The mouse facilities at most research institutions run near capacity, Adams says. And national guidelines for research animals prohibit crowding more mice into the same space, he says.

"We might start moving animals around to facilities where we have some room," Adams says. "But at some point we would probably have to start euthanizing animals."

It's not clear how much of that has already occurred at NIH. One reason is that federal researchers had been keeping fewer mice than usual because of budget cuts from sequestration.

In response to questions about mice at the NIH, a spokesperson provided a written statement saying that institute directors are "developing approaches to manage the population of animals so as not to delay experiments further after the shutdown has ended and taking into consideration facility constraints during the shutdown."
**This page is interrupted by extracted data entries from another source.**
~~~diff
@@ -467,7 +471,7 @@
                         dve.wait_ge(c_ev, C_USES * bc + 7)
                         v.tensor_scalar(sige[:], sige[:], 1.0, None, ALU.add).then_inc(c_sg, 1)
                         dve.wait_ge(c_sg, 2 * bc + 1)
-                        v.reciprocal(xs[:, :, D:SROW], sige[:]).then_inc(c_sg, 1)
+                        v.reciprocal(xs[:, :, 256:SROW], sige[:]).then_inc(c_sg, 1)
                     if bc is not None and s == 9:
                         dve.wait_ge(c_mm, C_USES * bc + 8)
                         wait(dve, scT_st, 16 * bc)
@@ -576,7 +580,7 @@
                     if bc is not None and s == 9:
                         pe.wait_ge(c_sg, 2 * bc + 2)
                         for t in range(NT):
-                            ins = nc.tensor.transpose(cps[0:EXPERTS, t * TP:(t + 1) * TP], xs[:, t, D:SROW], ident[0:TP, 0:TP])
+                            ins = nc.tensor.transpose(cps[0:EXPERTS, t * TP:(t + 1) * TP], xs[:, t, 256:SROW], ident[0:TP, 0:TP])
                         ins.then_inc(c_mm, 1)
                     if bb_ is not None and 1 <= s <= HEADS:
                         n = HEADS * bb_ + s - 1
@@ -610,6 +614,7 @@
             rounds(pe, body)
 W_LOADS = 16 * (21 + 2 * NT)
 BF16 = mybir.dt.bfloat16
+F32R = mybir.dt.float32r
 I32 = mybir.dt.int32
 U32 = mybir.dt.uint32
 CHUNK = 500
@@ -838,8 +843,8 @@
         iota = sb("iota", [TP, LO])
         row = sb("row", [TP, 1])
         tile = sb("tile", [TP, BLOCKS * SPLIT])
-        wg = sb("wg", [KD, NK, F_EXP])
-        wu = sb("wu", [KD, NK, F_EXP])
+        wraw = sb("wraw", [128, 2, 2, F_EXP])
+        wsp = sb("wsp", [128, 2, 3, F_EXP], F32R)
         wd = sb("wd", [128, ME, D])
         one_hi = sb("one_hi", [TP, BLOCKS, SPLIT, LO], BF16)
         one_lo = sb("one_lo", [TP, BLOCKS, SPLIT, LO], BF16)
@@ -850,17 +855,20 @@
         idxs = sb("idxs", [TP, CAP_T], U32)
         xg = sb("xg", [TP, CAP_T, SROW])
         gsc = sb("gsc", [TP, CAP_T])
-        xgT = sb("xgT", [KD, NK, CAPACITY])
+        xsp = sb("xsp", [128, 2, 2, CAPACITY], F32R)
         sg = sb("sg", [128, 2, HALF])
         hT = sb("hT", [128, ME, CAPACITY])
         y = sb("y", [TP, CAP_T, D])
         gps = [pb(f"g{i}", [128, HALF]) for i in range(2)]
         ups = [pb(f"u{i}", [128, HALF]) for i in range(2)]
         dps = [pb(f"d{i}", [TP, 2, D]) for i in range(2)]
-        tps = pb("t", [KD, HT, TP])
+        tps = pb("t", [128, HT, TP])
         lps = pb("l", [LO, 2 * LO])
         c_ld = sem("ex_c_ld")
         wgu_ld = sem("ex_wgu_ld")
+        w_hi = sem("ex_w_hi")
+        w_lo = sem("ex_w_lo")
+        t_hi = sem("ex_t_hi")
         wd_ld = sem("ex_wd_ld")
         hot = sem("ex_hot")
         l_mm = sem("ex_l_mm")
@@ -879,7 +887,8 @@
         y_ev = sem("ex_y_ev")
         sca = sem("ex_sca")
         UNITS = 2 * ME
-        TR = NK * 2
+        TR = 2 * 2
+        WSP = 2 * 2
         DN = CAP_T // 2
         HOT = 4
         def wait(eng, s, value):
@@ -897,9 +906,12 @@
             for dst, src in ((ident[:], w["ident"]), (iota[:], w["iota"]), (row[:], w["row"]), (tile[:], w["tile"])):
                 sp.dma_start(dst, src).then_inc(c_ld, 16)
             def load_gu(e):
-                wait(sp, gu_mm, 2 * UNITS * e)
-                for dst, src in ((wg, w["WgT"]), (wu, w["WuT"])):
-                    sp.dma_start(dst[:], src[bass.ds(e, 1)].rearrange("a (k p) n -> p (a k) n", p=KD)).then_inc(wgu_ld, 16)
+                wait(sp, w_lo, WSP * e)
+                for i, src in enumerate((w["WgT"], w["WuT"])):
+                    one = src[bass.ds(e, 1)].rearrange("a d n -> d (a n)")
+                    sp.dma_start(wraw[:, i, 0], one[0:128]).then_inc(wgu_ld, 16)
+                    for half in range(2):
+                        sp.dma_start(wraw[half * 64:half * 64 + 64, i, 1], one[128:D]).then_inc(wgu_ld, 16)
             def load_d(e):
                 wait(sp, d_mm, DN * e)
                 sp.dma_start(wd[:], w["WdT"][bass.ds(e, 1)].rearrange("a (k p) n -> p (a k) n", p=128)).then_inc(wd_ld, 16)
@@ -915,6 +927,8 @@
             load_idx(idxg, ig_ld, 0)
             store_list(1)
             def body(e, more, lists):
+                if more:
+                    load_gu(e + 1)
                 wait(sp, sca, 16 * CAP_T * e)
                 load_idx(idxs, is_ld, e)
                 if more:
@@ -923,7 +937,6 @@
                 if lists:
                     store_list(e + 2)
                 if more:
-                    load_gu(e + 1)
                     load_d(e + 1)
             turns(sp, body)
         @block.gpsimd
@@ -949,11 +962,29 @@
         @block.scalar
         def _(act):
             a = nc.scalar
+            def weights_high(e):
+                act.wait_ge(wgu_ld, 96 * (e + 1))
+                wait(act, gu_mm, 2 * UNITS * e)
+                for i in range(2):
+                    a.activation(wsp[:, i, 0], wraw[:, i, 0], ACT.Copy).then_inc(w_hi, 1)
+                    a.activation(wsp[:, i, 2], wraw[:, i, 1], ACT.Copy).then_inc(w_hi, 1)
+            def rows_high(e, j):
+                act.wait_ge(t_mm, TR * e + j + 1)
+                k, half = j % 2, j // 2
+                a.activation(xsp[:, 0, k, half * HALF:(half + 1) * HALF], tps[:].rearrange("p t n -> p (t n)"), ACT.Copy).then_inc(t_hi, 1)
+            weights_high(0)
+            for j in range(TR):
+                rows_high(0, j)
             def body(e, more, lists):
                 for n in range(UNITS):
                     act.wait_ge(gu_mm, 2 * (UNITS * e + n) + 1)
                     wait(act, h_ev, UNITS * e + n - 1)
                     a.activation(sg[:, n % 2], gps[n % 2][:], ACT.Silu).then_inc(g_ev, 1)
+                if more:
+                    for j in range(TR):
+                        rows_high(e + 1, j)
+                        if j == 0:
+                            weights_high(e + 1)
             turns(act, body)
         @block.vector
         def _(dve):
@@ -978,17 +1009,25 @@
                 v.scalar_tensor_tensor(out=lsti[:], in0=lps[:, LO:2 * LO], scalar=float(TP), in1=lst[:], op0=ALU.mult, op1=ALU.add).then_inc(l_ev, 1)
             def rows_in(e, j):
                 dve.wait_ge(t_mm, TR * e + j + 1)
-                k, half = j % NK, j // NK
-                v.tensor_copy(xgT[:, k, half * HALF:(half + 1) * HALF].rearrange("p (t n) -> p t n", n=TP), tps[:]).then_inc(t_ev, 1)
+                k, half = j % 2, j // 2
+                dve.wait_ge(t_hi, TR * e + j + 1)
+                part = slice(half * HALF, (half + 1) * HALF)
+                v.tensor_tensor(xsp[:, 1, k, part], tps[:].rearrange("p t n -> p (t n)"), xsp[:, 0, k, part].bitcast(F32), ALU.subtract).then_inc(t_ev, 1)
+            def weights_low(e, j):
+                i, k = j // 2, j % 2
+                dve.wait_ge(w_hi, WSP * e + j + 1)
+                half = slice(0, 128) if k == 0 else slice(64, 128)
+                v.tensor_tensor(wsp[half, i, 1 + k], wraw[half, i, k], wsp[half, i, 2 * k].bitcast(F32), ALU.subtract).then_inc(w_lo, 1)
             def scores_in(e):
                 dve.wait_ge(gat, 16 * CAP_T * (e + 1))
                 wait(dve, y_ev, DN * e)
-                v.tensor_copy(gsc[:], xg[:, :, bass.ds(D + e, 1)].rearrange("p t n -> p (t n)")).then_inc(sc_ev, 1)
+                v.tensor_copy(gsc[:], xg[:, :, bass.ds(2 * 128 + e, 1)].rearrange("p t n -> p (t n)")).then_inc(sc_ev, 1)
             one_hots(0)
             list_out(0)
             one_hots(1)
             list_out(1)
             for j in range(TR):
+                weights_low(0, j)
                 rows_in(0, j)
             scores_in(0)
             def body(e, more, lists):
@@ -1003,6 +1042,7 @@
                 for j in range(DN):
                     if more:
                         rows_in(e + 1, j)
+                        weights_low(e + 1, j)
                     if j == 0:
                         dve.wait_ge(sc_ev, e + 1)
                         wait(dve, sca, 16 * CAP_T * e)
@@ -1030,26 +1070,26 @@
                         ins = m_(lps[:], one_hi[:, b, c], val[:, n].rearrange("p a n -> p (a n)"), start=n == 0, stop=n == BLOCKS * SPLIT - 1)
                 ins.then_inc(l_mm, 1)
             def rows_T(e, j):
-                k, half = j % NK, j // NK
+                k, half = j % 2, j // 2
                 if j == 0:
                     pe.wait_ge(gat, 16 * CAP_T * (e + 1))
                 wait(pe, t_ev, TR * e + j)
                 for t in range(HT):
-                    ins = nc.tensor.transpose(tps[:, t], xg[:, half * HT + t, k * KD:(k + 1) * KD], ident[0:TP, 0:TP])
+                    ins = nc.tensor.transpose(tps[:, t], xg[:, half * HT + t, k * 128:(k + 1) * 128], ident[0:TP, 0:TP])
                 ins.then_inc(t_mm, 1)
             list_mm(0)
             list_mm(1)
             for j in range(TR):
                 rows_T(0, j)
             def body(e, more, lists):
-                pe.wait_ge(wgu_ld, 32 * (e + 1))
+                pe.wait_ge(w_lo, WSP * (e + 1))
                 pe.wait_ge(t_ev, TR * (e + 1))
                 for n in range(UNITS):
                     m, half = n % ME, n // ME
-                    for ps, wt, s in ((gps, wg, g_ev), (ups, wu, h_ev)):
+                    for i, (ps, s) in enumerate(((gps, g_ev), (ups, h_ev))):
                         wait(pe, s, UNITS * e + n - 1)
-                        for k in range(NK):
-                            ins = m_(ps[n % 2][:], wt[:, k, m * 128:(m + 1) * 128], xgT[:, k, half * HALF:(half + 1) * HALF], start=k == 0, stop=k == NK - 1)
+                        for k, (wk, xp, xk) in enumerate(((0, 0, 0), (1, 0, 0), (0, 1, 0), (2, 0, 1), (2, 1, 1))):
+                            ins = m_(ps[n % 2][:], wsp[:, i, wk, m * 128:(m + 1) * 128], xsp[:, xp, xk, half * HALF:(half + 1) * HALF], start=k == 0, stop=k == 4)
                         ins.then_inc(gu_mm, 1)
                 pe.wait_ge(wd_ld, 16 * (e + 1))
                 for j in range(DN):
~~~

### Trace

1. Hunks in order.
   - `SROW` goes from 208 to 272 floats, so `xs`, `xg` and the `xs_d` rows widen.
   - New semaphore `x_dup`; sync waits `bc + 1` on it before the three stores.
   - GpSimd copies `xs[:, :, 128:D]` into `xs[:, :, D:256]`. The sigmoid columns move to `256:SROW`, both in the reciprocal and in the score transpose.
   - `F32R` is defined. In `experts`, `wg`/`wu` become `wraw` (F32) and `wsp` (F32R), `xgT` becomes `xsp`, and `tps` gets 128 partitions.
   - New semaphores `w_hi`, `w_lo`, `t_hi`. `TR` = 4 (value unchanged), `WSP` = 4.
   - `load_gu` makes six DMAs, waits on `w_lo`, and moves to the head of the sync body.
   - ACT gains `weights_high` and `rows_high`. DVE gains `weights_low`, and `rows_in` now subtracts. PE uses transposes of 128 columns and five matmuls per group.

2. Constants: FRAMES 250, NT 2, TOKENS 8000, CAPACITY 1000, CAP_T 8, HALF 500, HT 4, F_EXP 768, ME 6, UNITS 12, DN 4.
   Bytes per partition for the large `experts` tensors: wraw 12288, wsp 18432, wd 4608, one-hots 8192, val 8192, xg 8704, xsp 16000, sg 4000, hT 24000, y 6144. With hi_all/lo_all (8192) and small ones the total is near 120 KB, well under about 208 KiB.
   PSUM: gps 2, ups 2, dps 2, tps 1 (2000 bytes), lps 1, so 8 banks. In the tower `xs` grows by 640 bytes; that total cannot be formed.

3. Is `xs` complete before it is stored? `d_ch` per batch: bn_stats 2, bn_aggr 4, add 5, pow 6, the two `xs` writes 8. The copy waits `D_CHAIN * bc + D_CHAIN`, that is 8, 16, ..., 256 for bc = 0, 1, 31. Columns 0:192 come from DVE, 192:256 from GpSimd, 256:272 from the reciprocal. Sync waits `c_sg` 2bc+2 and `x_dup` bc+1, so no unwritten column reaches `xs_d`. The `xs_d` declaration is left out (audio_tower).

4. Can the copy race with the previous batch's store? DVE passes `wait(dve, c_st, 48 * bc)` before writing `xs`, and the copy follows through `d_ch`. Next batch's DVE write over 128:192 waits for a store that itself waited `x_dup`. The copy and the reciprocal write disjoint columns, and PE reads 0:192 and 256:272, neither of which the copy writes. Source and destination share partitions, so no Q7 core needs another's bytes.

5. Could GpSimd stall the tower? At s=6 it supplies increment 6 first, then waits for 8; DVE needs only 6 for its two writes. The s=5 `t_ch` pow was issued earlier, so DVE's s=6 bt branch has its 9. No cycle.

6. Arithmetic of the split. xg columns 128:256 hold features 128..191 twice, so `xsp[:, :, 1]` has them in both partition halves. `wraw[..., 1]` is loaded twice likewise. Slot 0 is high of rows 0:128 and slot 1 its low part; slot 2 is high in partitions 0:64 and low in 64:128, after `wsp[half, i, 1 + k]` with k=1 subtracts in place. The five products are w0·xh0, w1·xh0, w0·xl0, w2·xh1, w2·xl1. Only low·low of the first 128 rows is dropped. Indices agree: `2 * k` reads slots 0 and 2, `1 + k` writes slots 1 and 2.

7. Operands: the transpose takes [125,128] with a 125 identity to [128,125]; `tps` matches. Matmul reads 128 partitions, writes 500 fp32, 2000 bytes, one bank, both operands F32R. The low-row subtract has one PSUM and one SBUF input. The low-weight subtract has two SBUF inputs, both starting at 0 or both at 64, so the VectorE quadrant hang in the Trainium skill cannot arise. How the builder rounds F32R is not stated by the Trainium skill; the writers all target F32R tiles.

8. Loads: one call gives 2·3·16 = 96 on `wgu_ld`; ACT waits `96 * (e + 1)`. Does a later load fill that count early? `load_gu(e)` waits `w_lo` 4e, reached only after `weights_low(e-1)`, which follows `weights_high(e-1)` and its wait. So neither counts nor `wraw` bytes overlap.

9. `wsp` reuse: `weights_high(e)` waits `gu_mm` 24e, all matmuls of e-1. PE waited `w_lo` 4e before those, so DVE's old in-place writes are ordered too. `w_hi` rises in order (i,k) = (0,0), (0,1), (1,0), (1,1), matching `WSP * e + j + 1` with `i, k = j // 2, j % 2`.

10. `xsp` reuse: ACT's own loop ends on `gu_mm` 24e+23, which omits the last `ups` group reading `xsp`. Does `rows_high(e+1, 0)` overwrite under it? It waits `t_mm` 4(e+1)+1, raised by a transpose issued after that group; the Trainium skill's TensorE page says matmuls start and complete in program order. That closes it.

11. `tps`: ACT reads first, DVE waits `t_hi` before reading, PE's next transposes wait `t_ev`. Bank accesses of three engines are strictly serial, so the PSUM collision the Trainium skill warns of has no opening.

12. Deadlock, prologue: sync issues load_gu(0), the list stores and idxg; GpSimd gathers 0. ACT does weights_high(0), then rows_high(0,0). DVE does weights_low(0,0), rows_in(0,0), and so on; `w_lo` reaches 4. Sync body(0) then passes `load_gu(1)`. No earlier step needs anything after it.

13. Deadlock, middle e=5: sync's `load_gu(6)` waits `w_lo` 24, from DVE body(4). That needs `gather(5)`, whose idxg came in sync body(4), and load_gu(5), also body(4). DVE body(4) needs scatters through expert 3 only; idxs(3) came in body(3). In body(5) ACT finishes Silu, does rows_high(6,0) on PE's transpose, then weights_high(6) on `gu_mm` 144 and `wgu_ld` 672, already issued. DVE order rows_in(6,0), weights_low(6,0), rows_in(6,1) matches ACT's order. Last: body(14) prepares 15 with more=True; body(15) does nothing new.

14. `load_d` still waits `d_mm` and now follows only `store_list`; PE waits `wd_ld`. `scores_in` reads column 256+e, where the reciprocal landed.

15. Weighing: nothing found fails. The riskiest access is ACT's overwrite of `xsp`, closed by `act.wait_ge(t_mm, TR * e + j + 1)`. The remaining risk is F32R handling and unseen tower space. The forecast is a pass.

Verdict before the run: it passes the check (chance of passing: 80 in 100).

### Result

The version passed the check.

Managing the population of NIH mice won't be easy, Adams says. The first thing he would do if Hopkins faced a shutdown would be to separate male and female mice, he says. That would require a lot of extra cages. And pregnant females would still be producing new litters for weeks, he says, which would require many more cages.

Within a couple of weeks of a shutdown, Hopkins would run out of room, Adams says. Then he would have to start bringing animals to a machine that includes a stack of airtight chambers.

Mice cages would be placed in the cages and the machine turned on, he says. "It slowly brings up the carbon dioxide levels so they essentially get anesthetized and then they eventually suffocate," he says

Biomedical research often involves killing animals, Adams says. But usually there is a compelling scientific reason.